Split brain syndrome, in a clustering context, is a state in which a cluster of nodes gets divided (or partitioned) into smaller clusters of equal numbers of nodes, each of which believes it is the only active cluster.

Lets assume that the other clusters are dead, each cluster may simultaneously access the same application data or disks, which can lead to data corruption. A split brain situation is created during cluster reformation. When one or more node fails in a cluster, the cluster reforms itself with the available nodes. During this reformation, instead of forming a single cluster, multiple fragments of  the cluster with an equal number of nodes may be formed. Each cluster fragment assumes that it is the only active cluster — and that other clusters are dead — and starts accessing the data or disk.
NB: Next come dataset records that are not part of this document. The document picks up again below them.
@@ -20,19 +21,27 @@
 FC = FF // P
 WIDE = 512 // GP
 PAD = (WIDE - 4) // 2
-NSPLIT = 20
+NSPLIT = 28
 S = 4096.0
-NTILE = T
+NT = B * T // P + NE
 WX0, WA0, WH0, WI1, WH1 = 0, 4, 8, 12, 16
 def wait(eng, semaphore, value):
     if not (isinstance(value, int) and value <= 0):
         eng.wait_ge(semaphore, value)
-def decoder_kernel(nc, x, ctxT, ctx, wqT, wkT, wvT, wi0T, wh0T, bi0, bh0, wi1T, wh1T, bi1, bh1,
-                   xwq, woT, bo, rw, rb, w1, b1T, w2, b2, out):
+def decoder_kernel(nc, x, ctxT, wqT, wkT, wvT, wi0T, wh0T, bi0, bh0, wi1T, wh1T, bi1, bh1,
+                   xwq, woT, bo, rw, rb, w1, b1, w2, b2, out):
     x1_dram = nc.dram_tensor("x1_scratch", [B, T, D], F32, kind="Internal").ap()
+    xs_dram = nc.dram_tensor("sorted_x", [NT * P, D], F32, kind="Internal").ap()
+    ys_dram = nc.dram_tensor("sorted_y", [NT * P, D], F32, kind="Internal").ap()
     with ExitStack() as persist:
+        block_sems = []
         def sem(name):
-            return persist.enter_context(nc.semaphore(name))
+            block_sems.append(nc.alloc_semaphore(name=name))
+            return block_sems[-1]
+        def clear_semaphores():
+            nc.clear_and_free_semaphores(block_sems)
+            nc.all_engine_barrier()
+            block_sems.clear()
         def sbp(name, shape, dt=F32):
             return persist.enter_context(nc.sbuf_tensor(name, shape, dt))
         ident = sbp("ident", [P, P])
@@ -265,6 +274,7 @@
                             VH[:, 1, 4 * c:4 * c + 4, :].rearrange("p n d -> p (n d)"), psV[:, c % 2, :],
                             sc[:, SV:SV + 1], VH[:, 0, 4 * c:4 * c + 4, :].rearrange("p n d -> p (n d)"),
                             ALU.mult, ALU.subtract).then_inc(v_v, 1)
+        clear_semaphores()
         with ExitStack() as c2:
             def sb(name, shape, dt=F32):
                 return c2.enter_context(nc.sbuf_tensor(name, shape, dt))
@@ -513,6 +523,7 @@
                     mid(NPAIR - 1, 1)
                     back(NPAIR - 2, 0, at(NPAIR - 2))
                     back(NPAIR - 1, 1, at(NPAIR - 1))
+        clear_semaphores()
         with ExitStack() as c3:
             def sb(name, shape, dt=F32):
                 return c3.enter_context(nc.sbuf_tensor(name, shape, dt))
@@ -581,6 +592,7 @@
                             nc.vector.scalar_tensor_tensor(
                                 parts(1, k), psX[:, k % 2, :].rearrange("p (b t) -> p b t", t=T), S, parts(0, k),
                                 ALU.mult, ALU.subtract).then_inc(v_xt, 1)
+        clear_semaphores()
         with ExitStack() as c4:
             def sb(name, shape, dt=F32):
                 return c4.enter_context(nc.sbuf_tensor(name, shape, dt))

Since more than one cluster is accessing the disk, the data gets corrupted.

 

Here’s how it works in more detail:

  • Let’s say there are 5 nodes A,B,C,D and E which form a cluster, TEST.
  • Now a node (say A) fails.
  • Cluster reformation takes place. Actually, the remaining nodes B,C,D and E should form cluster TEST.
  • But split brain situation may occur which leads to formation of two clusters TEST1(containing B and C) and TEST2(containing D and E).
  • Both TEST1 and TEST2 clusters think that they are the only active cluster. Both clusters start accessing the data or disk, leading to data corruption.

HA clusters are all vulnerable to split brain syndrome and should use some mechanism to avoid it. Clustering tools, such as Pacemaker, HP ServiceGuard, CMAN and LinuxHA, generally include such mechanisms.